Die junge Pflegerin, die als erste Zeugin aussagte, blieb bei ihrer Version. Sie berichtete, dass der 34-Jährige vor dem Vorfall gerne mit Frauengeschichten geprahlt und auch Flirtversuche gestartet habe. Bis zu jenem verhängnisvollen Abend sei sie mit ihm "immer gut klargekommen". Auch die Kollegin, die der 22-Jährigen zu Hilfe gekommen war, blieb bei ihrer Aussage, die sie schon bei der Polizei abgegeben hatte. Sie sagte, dass der Mann "erschrocken geguckt" habe, als sie hinzukam, und sich gerade die Hose schloss.
"Unvorstellbare" Vorwürfe
Die Verteidigung holte mit der Vermieterin und zwei Bekannten der Familie drei Frauen in den Zeugenstand, die allesamt den guten Leumund und den einwandfreien Charakter des Angeklagten bestätigten. Dass er durch sexistisches Verhalten aufhält oder gar zu Übergriff fähig ist, hielten alle drei für unvorstellbar.

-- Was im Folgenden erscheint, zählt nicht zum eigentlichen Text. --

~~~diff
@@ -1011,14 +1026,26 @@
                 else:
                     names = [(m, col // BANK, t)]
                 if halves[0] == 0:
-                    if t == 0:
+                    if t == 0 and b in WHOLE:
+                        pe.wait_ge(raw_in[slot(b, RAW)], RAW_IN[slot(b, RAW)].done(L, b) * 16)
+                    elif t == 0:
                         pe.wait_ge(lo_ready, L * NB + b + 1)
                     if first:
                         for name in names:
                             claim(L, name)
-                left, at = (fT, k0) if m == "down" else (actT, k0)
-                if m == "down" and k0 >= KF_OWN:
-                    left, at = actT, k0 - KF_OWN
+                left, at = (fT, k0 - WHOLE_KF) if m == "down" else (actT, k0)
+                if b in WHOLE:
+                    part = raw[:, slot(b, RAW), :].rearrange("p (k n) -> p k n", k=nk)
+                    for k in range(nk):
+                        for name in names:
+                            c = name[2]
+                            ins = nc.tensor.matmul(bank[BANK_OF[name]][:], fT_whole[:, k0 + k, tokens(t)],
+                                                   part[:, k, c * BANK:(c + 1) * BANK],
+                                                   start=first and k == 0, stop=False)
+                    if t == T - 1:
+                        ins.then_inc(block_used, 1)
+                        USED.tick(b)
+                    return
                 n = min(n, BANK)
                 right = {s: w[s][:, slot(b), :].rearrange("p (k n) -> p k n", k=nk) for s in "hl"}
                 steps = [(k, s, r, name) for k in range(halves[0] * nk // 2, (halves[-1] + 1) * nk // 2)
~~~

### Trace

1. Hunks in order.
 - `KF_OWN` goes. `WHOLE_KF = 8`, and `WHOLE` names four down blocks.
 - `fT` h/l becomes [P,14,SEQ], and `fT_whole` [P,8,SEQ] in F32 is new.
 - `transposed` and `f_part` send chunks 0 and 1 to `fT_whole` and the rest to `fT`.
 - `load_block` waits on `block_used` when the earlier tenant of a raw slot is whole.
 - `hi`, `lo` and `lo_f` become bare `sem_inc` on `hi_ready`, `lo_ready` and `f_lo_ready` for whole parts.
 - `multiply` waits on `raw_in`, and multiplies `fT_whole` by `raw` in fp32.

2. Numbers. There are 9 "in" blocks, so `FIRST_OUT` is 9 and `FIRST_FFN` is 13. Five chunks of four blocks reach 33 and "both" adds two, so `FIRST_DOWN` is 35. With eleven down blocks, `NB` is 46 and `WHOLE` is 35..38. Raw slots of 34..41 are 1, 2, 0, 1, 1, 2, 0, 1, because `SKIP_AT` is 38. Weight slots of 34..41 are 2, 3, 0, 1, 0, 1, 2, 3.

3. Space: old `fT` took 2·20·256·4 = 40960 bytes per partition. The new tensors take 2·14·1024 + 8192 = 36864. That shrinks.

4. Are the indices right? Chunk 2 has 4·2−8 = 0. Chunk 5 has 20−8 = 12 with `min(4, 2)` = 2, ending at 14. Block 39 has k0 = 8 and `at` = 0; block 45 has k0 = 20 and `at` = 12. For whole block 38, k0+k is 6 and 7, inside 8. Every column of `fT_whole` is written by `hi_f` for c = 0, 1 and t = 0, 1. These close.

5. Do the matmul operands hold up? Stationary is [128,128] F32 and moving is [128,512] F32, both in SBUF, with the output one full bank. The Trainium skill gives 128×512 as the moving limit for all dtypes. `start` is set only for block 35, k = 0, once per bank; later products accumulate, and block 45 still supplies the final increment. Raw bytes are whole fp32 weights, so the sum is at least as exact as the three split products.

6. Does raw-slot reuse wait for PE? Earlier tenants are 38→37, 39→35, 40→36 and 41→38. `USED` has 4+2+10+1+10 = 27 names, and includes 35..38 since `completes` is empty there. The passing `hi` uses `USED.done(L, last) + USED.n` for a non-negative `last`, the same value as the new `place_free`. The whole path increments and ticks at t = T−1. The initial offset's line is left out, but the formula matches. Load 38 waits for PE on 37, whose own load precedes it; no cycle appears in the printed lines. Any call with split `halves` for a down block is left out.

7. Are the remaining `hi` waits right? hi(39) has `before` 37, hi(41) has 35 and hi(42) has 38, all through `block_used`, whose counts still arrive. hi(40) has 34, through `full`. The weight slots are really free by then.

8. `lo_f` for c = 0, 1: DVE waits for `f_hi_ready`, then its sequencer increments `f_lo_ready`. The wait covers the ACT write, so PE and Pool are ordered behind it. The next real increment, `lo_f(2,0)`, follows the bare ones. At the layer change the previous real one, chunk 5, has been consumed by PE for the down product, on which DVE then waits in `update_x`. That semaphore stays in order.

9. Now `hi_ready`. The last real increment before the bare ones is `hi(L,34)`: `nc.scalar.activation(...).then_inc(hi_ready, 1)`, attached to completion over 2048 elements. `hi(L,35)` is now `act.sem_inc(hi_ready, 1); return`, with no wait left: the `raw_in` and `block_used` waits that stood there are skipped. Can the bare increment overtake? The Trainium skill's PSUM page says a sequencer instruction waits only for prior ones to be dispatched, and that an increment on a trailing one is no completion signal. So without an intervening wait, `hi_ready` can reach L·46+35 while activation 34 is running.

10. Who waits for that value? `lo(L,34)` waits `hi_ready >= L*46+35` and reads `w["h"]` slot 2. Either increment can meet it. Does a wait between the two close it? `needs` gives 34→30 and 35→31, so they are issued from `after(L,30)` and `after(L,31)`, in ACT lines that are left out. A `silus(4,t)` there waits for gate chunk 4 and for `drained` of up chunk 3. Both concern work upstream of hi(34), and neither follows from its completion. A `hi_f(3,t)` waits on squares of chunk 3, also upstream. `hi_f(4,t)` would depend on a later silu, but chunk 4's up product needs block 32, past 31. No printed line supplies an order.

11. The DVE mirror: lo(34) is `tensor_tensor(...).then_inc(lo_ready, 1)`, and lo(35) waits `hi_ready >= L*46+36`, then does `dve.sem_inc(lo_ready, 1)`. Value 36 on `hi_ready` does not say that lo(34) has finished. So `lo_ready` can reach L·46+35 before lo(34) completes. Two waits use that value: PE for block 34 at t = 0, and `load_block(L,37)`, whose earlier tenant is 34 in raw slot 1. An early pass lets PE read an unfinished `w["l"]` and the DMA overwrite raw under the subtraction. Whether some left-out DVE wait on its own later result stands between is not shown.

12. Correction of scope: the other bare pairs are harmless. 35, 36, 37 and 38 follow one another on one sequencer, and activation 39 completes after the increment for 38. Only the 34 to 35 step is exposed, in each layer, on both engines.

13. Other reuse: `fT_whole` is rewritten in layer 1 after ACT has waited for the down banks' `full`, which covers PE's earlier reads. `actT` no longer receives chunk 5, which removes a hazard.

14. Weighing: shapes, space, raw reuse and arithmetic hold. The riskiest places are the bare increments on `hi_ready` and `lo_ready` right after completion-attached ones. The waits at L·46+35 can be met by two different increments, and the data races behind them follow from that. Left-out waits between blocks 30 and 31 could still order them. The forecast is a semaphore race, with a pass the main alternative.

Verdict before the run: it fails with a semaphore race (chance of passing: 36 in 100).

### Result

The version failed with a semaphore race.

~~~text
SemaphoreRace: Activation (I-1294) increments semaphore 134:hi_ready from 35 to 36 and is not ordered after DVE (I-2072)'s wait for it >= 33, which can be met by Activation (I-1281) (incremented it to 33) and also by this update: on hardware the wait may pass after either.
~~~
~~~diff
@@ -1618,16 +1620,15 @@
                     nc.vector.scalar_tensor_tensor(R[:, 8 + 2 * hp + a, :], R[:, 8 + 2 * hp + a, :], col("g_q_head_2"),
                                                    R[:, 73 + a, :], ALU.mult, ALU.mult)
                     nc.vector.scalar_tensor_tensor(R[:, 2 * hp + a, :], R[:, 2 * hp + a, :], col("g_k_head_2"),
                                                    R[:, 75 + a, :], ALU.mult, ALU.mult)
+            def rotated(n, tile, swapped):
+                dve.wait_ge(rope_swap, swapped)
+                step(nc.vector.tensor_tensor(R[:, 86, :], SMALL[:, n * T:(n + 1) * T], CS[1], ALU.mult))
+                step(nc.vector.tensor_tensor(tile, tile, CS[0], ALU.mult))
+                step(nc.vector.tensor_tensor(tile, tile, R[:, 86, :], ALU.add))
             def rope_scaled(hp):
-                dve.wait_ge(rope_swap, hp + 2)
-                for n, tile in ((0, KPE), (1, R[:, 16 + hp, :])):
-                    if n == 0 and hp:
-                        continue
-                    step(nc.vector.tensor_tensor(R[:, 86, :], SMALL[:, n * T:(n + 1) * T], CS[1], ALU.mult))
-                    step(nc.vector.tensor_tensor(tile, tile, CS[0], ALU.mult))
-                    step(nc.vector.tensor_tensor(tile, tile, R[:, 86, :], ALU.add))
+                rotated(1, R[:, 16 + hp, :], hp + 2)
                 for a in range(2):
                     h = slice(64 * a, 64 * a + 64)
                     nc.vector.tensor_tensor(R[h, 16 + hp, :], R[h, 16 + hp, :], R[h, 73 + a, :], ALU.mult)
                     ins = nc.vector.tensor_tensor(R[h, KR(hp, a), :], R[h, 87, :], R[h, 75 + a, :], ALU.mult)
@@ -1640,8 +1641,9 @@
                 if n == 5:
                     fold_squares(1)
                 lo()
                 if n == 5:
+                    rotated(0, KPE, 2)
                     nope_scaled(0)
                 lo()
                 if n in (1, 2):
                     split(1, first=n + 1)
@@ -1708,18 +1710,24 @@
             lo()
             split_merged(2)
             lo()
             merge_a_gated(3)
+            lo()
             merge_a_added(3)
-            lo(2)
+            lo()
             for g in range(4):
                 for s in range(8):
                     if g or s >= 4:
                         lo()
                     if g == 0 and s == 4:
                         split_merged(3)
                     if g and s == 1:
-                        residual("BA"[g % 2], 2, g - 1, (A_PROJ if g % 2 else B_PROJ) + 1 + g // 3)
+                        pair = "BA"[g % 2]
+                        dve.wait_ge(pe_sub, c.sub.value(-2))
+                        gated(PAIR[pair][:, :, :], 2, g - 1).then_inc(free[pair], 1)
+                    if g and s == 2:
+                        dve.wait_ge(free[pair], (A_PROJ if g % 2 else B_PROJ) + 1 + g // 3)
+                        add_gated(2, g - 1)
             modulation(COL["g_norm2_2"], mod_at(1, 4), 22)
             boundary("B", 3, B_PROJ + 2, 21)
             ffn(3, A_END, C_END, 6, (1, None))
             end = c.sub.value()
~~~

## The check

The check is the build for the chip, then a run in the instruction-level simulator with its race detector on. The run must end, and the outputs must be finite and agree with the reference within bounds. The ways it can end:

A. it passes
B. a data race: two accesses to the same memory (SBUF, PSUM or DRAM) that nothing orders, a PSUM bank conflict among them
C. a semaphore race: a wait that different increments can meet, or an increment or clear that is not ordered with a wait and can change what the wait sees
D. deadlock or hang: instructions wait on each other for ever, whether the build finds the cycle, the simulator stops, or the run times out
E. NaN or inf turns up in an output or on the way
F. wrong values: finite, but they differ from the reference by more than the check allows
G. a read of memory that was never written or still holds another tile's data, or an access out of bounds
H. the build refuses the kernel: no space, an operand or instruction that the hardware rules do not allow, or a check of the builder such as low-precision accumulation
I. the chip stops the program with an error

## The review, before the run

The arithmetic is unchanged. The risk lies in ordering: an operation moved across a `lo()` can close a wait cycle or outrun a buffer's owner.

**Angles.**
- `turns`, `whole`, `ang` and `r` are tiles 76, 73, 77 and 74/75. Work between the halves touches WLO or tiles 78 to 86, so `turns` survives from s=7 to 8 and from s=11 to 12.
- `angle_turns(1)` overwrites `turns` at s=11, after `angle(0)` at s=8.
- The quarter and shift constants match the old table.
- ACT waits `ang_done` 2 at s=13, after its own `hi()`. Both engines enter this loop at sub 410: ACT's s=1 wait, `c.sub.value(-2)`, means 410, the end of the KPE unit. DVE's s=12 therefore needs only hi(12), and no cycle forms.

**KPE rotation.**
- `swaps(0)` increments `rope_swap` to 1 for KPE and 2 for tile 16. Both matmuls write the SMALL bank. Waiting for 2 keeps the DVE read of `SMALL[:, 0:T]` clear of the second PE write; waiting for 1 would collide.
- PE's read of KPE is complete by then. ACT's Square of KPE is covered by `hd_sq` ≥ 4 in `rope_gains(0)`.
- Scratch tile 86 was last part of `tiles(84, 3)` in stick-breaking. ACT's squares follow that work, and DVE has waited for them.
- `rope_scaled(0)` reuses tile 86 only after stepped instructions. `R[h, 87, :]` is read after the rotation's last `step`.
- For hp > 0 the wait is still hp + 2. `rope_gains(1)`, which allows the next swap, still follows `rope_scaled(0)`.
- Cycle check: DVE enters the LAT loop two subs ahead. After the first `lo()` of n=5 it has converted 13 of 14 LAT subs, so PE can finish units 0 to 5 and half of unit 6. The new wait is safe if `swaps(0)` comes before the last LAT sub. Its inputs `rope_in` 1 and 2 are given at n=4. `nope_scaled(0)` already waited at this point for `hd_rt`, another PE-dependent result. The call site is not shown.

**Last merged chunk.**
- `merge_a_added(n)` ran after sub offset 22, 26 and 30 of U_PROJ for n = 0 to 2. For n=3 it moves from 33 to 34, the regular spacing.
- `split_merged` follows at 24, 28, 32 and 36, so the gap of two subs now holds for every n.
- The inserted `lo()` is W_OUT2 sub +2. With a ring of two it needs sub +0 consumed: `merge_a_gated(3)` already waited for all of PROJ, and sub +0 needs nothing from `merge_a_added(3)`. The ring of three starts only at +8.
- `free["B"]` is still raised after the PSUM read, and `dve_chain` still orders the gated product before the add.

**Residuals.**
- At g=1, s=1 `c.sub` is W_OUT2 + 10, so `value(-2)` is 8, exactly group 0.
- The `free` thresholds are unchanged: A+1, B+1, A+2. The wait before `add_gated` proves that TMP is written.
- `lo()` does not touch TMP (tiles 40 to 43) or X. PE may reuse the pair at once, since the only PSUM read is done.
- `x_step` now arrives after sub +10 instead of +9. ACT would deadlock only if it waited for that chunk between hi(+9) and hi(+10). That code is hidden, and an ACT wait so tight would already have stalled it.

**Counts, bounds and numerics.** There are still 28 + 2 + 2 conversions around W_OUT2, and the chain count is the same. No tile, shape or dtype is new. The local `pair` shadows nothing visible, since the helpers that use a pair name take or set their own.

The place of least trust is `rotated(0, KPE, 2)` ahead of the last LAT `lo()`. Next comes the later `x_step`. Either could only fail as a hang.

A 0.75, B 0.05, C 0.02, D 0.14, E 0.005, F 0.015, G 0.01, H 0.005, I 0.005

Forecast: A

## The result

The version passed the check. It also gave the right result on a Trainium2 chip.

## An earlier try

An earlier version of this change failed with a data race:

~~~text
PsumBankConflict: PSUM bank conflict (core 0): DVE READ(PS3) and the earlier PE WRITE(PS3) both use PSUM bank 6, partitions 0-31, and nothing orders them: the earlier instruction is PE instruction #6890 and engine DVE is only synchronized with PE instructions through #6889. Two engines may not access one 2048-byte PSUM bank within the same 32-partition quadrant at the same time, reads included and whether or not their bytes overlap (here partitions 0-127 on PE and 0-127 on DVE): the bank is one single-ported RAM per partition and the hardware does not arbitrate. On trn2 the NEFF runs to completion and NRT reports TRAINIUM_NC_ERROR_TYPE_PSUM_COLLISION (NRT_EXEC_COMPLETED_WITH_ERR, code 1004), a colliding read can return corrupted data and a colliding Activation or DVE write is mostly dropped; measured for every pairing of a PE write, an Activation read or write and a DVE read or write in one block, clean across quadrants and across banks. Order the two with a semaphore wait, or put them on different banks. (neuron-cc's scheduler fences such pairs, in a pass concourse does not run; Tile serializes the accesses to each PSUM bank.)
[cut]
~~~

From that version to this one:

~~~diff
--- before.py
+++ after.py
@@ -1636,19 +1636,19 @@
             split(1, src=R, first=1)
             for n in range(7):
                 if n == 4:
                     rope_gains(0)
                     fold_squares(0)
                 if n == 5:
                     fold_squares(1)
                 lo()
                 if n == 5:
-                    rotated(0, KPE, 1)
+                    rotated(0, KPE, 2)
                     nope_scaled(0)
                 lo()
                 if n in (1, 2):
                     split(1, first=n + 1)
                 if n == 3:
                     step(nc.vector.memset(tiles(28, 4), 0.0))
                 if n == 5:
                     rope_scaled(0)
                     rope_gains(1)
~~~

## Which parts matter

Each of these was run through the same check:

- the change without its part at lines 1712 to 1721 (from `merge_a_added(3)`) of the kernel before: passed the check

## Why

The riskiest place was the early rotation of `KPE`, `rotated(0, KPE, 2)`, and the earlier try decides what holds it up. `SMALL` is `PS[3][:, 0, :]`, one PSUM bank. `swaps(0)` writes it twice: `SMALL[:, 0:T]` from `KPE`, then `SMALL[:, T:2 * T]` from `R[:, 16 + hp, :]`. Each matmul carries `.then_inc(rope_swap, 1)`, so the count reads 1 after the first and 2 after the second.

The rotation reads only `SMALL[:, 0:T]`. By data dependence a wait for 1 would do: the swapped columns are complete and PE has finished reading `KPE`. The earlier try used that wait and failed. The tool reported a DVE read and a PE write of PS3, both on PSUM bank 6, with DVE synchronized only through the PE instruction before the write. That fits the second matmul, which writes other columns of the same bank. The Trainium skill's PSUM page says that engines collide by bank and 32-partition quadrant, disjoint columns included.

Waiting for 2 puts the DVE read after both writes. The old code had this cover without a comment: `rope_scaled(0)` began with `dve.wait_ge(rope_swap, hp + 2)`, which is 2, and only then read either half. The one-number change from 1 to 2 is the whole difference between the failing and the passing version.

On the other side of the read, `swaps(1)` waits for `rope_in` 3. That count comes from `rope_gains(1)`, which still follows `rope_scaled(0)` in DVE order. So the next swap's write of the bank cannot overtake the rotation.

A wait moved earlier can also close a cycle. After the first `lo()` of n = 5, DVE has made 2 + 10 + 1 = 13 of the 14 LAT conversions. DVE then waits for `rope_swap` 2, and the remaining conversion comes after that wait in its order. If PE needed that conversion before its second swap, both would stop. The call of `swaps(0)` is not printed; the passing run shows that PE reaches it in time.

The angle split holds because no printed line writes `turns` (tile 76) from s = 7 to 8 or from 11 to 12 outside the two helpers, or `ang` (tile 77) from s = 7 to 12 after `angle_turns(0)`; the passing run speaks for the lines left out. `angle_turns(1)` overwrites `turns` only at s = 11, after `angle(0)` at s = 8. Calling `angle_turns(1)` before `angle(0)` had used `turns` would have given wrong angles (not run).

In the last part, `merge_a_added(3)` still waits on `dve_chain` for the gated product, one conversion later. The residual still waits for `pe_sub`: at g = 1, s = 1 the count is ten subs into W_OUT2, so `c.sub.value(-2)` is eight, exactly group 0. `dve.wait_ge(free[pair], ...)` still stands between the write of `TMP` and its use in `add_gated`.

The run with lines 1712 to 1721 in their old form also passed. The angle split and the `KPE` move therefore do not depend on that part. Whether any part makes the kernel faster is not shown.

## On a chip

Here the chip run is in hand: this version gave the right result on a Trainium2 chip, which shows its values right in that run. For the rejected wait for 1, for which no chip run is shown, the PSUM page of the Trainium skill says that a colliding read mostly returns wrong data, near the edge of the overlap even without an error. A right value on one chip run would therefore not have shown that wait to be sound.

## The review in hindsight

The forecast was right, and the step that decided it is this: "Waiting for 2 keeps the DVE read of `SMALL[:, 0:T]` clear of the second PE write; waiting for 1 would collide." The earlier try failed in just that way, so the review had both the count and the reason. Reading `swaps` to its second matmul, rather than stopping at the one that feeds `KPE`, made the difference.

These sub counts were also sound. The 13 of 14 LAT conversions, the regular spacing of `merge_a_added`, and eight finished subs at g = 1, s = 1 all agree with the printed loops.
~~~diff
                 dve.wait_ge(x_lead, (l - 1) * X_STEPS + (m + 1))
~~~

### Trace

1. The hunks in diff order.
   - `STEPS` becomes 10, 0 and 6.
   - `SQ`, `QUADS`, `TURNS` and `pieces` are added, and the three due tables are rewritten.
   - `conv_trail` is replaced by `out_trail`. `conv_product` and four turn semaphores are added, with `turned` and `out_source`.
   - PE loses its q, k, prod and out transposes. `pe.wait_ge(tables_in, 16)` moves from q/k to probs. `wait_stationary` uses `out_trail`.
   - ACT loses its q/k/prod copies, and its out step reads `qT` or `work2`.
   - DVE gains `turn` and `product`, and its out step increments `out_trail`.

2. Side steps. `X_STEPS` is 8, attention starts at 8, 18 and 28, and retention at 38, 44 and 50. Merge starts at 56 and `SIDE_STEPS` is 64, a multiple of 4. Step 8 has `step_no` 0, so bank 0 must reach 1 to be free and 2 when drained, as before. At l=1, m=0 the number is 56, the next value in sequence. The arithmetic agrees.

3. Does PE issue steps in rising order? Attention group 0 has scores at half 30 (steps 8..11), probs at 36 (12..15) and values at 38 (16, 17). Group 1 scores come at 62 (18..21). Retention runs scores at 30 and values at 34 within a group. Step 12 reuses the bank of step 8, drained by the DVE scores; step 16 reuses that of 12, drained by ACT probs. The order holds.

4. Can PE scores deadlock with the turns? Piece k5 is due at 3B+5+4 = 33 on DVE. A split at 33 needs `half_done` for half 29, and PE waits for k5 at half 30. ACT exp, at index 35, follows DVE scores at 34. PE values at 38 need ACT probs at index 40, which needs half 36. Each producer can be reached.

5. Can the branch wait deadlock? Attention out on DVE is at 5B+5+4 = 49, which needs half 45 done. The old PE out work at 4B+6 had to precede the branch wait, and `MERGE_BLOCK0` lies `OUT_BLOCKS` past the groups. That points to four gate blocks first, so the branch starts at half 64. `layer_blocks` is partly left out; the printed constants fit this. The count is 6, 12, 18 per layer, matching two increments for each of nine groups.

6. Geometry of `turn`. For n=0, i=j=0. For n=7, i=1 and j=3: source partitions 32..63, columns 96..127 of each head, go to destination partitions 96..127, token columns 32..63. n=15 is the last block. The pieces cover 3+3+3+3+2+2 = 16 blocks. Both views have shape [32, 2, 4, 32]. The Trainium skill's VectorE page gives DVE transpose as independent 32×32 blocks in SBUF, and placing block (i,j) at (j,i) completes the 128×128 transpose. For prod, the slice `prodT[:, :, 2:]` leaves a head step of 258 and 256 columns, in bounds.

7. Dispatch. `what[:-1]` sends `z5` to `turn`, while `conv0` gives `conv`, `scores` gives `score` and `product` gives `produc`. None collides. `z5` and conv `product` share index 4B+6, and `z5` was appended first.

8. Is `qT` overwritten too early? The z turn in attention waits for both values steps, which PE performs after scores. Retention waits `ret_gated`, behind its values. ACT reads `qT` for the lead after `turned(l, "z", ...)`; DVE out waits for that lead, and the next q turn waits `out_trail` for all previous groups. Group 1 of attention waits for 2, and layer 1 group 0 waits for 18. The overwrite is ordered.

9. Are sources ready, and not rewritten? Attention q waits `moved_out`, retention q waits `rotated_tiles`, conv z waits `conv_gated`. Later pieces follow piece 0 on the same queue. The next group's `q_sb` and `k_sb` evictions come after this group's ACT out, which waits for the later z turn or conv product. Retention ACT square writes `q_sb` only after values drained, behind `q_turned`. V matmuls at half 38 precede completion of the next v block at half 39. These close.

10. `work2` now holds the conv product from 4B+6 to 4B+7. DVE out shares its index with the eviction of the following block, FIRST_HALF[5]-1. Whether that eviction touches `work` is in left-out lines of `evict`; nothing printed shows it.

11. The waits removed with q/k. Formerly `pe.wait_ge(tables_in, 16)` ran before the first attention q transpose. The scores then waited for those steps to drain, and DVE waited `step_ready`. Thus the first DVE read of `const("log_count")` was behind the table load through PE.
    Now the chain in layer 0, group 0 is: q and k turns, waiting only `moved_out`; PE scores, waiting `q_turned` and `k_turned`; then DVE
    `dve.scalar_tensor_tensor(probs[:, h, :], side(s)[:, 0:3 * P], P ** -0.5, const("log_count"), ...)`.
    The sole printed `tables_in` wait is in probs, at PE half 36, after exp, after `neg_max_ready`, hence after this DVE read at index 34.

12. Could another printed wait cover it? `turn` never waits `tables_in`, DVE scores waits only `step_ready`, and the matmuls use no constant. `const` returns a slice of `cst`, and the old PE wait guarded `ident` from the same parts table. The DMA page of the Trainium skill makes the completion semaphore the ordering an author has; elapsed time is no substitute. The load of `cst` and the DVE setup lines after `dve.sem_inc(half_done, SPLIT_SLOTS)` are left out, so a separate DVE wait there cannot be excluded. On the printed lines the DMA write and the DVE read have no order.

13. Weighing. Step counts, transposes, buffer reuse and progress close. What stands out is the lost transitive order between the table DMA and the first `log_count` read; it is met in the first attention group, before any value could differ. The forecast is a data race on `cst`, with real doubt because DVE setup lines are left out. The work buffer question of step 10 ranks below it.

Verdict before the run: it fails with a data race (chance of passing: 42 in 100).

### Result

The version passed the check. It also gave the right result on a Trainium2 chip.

Nicht so Staatsanwalt Wolfgang Angster, der in seinem Plädoyer die zentrale Frage aufwarf: "Warum sollten die beiden Frauen eine solche Geschichte erfinden?" Er ordnete die Aussagen der beiden Altenpflegerinnen als glaubhaft ein. Sie hätten auch keinen zweiten Vorfall abwarten müssen, wenn sie den 34-Jährigen anschwärzen wollten, sondern schnurstracks zur Polizei gehen können. Rechtsanwalt Boris Koch stellte eine Gegenfrage: "Warum soll mein Mandant die Tat begangen haben?" Die Schilderungen der jungen Frau nannte er "völlig abstrus", denn: "Hätte der Angeklagte vor der dementen Patientin sexuell intim werden wollen?" Weil für ihn der Vorfall nicht erwiesen sei, forderte er einen Freispruch.
Richterin Kathrin Lauchstädt folgte bei ihrem Urteilsspruch voll der Argumentation der Staatsanwaltschaft. Sie konnte kein Motiv für eine falsche Anschuldigung erkennen und hielt ein Komplott der beiden Frauen für "abwegig". Mit 90 Tagessätzen á zehn Euro bestätigte sie den ursprünglichen Strafbefehl.